Senate debates

Monday, 10 November 2008

Offshore Petroleum Amendment (Greenhouse Gas Storage) Bill 2008; Offshore Petroleum (Annual Fees) Amendment (Greenhouse Gas Storage) Bill 2008; Offshore Petroleum (Registration Fees) Amendment (Greenhouse Gas Storage) Bill 2008; Offshore Petroleum (Safety Levies) Amendment (Greenhouse Gas Storage) Bill 2008

In Committee

8:53 pm

Photo of Christine MilneChristine Milne (Tasmania, Australian Greens) Share this | Hansard source

There are a couple of matters I want to raise. Senator McLucas made the point that the minister must be satisfied in terms of adverse significant impact to human health and the environment and so on. What is the definition of ‘significant adverse impact’ in this legislation in relation to human health and environment? Is it a subjective analysis, or does the government have a definition of what a significant adverse impact is? We know what a significant adverse impact on a company is in relation to the petroleum rights and/or the storage and injection rights, but we only have ‘must take into account significant adverse impact’ to human health and the environment. I would like to know what a significant adverse impact is.

While Senator McLucas is considering that definition, I would point out to Senator Johnston that there is no-one in this place more passionate about reducing greenhouse gasses than I am, but the 21st century demands more than a 21st century landfill strategy. This legislation is a 21st century landfill strategy, following on from landfill strategies for the last 200 years that have landed us with shocking waste issues. The most informed and enlightened environmental thinking says that we ought not to be generating waste and that we should reuse and recycle. We should regard what we now see as waste as an underutilised resource. I do not need to tell you all those things. But pumping waste into holes in the ground is no different from people digging holes and dumping things in it for landfill.

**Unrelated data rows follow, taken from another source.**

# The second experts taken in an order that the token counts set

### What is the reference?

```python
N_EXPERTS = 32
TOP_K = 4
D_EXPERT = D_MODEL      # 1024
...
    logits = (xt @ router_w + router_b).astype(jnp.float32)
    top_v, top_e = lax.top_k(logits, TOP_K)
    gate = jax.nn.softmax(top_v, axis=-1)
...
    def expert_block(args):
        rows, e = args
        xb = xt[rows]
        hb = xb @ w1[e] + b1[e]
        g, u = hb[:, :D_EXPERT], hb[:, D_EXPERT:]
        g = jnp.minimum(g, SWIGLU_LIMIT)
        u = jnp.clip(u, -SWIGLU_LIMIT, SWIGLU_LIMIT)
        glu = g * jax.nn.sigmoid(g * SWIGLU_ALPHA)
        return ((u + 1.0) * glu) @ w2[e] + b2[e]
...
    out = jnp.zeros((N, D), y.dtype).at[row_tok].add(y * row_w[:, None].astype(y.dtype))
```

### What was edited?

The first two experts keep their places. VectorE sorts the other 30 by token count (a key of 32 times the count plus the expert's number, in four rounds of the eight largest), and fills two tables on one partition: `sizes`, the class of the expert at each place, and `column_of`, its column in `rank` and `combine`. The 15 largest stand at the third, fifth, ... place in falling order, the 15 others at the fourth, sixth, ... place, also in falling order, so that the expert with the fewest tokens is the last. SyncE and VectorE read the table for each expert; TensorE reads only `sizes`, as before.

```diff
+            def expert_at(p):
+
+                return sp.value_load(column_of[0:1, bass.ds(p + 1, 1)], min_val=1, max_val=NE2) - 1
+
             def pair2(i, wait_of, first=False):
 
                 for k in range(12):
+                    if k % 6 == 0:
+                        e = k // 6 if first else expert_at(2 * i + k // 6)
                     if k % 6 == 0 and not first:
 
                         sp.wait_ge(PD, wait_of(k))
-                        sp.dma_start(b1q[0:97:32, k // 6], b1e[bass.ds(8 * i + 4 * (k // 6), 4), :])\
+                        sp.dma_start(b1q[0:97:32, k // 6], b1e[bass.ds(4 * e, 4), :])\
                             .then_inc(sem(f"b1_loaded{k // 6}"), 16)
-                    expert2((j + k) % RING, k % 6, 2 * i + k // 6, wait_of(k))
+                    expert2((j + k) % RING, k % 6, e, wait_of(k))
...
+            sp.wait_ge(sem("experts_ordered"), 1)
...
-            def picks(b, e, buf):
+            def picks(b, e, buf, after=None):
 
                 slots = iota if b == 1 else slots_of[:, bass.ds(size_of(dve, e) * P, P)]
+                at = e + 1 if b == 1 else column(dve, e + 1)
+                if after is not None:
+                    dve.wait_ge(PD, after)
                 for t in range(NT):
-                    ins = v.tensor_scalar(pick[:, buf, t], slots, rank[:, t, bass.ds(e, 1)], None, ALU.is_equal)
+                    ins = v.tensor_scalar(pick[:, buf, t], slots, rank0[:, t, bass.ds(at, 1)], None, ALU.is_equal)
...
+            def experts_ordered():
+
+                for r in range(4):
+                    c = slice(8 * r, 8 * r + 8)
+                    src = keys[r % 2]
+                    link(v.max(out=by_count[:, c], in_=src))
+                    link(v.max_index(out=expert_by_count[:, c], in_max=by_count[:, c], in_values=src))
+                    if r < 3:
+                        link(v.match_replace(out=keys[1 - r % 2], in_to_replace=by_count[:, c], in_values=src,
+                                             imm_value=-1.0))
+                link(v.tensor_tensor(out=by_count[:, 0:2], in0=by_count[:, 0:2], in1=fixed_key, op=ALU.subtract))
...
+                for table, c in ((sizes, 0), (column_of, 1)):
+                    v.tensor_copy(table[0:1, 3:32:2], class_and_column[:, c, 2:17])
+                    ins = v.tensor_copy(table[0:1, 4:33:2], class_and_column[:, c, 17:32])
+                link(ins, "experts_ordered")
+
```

Whilst we know that the earth is a finite planet, there was a view that it had an infinite capacity to provide resources and an infinite capacity to absorb waste. Interestingly, people speculated for a long time that the ecosystems would collapse because we would not be able to keep on supplying resources. In fact, our ecosystems are collapsing because we do not have an infinite capacity to absorb waste. That is what the greenhouse effect is. That is what the impact of greenhouse gasses is. The ecosystems of the planet do not have an infinite ability to absorb waste. We have said that we cannot put this waste into the atmosphere—we know that now—and we are going to pump it into holes in the ground indefinitely. That is our strategy. Let me tell you that that is a very ‘last century’ strategy.

Our aim ought to be not to produce the waste in the first place and not to dump it into landfill post the event. That is why I have an incredible scepticism about this legislation being a holding strategy for the coal industry. It is a holding strategy to legitimatise ongoing burning of coal and ongoing export of coal. It is not a strategy for reducing greenhouse gasses. If you were serious about this and if you took the IPCC report seriously, you would understand that global emissions have to peak by 2015 and come down. Carbon capture and storage is not going to be commercialised by 2020—probably not even by 2025, which is long after the imperative to reduce greenhouse emissions. We have the technologies now to roll out renewable energy and to be energy efficient. Why would we want to take liability to the taxpayer for this strategy? Why would we want to spend public dollars now on a landfill strategy and take liability for that for the companies which continue to profit from it? Why wouldn’t we want to use our public investment money in a zero-waste, zero-emissions strategy? It is a fundamental difference of opinion about how quickly we can move from a landfill strategy to a prevention strategy—that is, not generating the waste in the first place.

However, I am interested in Senator McLucas’s answer to my question about the definition of ‘significant adverse impact’ in terms of human health and the environment.